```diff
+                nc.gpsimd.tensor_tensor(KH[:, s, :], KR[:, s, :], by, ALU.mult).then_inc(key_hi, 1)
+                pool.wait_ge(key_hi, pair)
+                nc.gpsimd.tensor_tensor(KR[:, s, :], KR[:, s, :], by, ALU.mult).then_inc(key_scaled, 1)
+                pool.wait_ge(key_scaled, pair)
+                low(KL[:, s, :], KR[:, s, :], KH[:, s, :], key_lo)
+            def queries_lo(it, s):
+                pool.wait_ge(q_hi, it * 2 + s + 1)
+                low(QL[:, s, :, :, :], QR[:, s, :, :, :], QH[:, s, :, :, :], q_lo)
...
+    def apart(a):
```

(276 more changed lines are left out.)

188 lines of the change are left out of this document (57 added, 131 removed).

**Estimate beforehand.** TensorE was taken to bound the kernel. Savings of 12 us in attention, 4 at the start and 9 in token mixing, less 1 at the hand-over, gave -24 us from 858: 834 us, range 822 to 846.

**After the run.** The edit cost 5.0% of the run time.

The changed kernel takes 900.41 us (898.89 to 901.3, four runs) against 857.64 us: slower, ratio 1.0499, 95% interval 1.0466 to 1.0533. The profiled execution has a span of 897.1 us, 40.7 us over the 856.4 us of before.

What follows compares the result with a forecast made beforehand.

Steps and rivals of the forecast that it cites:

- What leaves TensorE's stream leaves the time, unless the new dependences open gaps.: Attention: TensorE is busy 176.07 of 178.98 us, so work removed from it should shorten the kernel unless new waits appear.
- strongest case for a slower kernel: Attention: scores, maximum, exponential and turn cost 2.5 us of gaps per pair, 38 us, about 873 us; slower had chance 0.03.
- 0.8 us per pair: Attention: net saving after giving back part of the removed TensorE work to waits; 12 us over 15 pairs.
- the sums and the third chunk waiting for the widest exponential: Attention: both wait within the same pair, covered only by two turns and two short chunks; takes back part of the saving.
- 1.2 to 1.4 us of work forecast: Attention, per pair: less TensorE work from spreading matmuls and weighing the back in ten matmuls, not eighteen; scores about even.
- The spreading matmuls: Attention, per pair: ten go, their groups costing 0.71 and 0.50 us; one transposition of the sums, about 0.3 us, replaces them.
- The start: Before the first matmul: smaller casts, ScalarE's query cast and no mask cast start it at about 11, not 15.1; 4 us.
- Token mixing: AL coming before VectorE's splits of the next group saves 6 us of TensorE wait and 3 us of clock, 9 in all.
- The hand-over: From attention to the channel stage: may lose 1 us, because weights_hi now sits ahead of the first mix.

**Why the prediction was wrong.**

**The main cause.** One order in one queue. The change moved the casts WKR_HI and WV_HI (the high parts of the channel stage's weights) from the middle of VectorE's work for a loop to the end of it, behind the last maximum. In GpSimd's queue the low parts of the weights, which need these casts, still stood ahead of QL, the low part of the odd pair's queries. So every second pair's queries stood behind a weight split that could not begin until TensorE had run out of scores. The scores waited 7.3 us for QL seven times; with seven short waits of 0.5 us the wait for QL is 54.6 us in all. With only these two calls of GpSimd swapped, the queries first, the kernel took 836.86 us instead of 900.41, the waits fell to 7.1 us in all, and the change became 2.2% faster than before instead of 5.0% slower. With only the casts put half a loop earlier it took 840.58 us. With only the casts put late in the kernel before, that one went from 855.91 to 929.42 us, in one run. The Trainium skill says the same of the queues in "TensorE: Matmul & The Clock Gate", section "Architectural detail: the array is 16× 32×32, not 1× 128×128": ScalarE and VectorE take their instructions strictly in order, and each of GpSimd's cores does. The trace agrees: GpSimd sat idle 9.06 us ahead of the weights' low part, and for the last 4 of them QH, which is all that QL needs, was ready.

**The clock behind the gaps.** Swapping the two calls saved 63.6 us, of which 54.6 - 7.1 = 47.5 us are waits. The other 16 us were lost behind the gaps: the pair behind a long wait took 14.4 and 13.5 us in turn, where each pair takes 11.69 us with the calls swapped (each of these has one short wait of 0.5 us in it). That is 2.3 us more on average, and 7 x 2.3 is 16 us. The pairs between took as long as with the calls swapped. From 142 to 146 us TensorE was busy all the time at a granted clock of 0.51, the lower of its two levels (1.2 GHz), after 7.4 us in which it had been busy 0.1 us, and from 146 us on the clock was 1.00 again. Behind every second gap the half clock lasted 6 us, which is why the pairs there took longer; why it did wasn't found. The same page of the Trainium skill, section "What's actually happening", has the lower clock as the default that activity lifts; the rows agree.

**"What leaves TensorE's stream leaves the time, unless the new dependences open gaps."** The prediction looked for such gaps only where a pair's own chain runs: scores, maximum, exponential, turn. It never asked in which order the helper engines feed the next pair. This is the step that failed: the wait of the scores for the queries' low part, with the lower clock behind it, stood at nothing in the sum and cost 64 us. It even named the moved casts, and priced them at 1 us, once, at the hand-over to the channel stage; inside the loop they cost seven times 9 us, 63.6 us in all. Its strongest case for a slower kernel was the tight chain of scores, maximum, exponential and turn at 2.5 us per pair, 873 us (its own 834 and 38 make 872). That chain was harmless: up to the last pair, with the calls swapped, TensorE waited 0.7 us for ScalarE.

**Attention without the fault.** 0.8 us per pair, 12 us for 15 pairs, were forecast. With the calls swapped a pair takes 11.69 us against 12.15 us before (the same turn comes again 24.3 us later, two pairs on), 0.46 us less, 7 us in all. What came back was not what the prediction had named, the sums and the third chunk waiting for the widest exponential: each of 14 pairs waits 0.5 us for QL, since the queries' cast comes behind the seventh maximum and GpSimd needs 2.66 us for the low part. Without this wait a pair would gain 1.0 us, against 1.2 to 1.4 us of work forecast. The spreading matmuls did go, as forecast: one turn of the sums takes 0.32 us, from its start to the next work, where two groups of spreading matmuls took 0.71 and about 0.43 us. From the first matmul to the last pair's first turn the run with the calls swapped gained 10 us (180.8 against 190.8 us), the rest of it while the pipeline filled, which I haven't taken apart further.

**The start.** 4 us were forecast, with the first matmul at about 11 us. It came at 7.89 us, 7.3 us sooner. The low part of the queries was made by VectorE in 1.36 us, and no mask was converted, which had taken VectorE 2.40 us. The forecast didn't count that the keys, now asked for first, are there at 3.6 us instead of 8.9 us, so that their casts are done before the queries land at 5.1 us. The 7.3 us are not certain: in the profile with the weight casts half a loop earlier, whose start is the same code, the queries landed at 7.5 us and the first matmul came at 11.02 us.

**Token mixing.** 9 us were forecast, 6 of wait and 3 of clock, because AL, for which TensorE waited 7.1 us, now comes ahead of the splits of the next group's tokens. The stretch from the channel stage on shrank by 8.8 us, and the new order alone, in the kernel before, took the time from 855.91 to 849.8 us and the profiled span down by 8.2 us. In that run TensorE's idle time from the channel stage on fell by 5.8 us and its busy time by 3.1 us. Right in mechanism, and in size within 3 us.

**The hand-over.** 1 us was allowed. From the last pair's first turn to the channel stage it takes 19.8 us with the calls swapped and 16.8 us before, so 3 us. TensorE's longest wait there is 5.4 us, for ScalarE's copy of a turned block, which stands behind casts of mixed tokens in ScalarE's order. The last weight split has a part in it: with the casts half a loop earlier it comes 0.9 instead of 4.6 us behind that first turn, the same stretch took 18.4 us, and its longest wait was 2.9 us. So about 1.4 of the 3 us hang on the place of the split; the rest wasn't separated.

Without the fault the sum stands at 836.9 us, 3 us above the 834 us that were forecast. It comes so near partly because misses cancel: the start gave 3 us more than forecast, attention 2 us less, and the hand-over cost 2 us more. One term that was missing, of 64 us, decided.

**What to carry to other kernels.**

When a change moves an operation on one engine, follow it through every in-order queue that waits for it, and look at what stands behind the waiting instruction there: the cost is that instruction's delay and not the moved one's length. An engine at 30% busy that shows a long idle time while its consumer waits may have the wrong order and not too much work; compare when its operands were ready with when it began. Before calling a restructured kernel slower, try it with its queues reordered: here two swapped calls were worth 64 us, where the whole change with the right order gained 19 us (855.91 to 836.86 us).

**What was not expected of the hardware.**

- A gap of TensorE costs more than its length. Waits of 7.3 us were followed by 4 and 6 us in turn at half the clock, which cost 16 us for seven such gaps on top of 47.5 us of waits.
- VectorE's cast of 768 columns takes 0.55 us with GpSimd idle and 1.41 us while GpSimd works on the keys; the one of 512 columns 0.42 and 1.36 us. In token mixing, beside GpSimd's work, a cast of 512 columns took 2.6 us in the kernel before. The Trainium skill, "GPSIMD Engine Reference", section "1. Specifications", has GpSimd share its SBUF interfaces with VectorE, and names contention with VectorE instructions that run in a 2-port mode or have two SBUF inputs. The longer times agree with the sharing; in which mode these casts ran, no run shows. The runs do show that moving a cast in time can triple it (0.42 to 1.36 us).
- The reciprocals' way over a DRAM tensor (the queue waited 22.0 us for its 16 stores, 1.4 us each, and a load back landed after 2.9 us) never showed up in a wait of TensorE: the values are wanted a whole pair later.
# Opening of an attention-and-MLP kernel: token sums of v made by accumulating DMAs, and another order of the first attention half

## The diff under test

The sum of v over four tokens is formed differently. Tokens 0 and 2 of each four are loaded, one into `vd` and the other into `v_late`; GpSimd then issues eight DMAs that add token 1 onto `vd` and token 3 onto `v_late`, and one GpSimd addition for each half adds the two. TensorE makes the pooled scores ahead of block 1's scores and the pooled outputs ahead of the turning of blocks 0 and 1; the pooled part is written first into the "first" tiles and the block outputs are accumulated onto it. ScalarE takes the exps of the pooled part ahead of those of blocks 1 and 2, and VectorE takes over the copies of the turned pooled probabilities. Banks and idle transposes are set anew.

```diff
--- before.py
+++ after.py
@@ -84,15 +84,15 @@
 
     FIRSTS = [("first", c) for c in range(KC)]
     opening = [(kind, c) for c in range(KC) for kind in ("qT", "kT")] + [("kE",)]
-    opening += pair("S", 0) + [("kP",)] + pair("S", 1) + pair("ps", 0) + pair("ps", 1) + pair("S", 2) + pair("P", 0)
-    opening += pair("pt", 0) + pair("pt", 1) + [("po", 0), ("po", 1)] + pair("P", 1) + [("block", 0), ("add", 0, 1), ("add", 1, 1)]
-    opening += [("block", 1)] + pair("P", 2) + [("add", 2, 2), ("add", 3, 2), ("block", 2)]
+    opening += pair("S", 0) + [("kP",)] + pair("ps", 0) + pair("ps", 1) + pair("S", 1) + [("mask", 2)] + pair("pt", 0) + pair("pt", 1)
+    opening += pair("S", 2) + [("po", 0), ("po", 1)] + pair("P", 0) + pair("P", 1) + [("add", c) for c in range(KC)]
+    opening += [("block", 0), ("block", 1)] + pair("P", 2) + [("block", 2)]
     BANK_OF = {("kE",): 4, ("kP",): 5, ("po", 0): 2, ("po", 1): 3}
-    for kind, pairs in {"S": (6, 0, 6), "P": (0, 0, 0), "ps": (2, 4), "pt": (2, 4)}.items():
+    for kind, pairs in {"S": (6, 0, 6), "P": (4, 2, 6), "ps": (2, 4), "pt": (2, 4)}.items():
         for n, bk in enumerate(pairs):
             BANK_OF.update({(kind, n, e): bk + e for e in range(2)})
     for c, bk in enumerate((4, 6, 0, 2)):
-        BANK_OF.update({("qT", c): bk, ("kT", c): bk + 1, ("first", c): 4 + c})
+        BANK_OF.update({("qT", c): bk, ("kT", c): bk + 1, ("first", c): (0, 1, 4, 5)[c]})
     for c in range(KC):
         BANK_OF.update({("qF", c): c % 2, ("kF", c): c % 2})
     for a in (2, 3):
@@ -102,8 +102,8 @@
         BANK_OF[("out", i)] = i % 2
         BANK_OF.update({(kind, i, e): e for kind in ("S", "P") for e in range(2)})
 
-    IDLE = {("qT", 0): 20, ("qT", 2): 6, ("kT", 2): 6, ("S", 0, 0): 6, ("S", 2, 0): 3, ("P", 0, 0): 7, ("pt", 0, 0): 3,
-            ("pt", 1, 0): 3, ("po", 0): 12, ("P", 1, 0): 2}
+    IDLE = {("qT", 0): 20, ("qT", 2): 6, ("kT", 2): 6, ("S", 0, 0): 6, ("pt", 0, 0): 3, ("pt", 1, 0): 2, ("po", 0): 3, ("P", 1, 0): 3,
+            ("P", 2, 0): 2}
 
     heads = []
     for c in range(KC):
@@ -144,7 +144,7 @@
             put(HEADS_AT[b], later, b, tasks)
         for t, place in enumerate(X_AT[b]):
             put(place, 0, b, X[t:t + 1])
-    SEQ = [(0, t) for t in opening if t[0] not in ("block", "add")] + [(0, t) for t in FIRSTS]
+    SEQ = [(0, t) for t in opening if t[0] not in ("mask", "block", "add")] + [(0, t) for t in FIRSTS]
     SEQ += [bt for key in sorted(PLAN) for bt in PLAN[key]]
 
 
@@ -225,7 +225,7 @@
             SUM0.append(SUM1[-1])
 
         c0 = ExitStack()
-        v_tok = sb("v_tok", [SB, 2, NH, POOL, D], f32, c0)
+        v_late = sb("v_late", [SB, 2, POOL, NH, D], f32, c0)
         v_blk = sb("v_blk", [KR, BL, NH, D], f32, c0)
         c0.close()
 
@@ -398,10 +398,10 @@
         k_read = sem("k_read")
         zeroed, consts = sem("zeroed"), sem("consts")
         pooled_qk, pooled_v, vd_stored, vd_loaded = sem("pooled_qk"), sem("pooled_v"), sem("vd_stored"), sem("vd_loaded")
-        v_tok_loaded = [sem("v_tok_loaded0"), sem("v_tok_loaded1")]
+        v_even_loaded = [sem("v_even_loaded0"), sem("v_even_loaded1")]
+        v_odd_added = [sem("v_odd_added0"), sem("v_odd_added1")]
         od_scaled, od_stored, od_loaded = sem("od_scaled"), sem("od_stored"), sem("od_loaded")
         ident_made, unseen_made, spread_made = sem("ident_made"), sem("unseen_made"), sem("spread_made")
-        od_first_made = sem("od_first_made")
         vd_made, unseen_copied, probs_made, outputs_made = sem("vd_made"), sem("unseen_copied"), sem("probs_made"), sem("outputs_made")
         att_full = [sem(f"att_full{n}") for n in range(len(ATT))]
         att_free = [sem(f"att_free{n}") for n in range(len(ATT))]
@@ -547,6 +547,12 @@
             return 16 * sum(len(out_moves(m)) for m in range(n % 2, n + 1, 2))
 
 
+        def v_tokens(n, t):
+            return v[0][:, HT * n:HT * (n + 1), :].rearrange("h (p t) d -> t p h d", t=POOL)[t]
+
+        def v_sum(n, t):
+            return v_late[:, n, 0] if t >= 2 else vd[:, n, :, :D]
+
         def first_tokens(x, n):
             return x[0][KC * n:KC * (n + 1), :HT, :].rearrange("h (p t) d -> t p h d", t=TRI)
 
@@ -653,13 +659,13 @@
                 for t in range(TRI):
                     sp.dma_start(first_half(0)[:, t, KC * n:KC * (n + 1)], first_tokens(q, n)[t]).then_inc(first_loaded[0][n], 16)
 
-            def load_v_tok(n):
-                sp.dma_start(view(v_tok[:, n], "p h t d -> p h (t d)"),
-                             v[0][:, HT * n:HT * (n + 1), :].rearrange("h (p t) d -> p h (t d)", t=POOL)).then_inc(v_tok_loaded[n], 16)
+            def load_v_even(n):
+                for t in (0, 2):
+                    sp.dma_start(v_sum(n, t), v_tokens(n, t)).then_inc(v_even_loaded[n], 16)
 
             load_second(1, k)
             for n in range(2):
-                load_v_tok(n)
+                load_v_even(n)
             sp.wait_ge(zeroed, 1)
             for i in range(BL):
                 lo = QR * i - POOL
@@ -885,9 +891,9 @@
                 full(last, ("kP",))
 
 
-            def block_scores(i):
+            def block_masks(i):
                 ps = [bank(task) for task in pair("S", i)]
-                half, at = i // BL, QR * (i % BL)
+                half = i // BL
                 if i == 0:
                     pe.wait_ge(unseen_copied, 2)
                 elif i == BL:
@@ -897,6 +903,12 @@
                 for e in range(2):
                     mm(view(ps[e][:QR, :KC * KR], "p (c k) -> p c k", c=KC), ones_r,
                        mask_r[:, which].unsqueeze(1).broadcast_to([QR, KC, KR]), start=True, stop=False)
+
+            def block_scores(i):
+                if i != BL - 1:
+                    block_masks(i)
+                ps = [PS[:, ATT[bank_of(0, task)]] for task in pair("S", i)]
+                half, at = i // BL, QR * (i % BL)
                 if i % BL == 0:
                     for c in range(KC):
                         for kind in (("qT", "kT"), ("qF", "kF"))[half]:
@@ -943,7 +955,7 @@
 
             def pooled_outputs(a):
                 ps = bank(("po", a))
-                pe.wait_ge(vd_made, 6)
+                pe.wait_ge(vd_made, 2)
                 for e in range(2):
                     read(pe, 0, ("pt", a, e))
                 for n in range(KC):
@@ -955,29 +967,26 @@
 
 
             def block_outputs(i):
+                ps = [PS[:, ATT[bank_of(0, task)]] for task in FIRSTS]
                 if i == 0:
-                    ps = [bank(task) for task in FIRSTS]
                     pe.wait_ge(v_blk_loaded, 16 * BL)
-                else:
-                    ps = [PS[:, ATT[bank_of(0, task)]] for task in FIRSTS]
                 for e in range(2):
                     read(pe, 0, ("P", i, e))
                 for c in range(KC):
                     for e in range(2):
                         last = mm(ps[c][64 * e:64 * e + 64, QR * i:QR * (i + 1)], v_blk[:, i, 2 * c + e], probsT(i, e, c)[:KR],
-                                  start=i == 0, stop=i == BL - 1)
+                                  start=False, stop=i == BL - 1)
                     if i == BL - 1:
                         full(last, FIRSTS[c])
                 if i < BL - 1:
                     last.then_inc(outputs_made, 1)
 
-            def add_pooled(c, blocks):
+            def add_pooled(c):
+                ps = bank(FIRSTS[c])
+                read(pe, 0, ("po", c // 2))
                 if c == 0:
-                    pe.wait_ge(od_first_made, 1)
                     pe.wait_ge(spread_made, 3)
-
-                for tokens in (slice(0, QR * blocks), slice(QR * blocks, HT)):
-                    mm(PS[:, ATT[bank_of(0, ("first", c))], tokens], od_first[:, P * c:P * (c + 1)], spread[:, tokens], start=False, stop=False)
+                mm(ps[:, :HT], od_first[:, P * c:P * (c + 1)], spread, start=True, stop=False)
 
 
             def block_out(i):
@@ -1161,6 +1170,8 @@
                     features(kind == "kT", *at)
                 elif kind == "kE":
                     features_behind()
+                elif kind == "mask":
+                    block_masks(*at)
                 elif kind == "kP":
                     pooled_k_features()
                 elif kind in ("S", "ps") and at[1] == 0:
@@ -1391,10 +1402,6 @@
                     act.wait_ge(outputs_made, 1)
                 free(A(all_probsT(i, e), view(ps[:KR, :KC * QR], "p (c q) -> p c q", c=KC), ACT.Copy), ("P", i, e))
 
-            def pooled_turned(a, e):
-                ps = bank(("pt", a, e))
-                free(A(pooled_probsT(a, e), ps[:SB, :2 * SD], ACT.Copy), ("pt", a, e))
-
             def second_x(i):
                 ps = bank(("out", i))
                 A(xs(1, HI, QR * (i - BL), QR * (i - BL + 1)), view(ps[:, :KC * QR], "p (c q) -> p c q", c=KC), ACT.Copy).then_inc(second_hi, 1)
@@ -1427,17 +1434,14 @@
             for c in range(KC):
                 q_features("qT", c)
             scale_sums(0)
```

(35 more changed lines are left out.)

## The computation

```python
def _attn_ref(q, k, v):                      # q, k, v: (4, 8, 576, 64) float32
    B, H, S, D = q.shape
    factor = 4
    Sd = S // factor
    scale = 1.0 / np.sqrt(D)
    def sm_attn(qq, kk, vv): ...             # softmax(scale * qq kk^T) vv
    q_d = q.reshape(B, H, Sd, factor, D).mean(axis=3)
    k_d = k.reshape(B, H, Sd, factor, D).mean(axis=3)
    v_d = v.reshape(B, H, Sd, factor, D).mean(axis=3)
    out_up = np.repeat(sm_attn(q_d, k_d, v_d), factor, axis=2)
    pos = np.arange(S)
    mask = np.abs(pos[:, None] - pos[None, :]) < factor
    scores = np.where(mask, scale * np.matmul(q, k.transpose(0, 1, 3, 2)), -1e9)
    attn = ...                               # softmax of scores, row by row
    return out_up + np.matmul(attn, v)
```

________________________________________

* _WORK ORDER_: Return, please, the lines of the data from the first through the line containing "- 0.8 us per", both kept, exactly as they stand and nothing more.

* _WRITTEN REPLY_:
```diff
+                nc.gpsimd.tensor_tensor(KH[:, s, :], KR[:, s, :], by, ALU.mult).then_inc(key_hi, 1)
+                pool.wait_ge(key_hi, pair)
+                nc.gpsimd.tensor_tensor(KR[:, s, :], KR[:, s, :], by, ALU.mult).then_inc(key_scaled, 1)
+                pool.wait_ge(key_scaled, pair)
+                low(KL[:, s, :], KR[:, s, :], KH[:, s, :], key_lo)
+            def queries_lo(it, s):
+                pool.wait_ge(q_hi, it * 2 + s + 1)
+                low(QL[:, s, :, :, :], QR[:, s, :, :, :], QH[:, s, :, :, :], q_lo)
...
+    def apart(a):
```

(276 more changed lines are left out.)

188 lines of the change are left out of this document (57 added, 131 removed).

**Estimate beforehand.** TensorE was taken to bound the kernel. Savings of 12 us in attention, 4 at the start and 9 in token mixing, less 1 at the hand-over, gave -24 us from 858: 834 us, range 822 to 846.

**After the run.** The edit cost 5.0% of the run time.

The changed kernel takes 900.41 us (898.89 to 901.3, four runs) against 857.64 us: slower, ratio 1.0499, 95% interval 1.0466 to 1.0533. The profiled execution has a span of 897.1 us, 40.7 us over the 856.4 us of before.

What follows compares the result with a forecast made beforehand.

Steps and rivals of the forecast that it cites:

- What leaves TensorE's stream leaves the time, unless the new dependences open gaps.: Attention: TensorE is busy 176.07 of 178.98 us, so work removed from it should shorten the kernel unless new waits appear.
- strongest case for a slower kernel: Attention: scores, maximum, exponential and turn cost 2.5 us of gaps per pair, 38 us, about 873 us; slower had chance 0.03.
- 0.8 us per pair: Attention: net saving after giving back part of the removed TensorE work to waits; 12 us over 15 pairs.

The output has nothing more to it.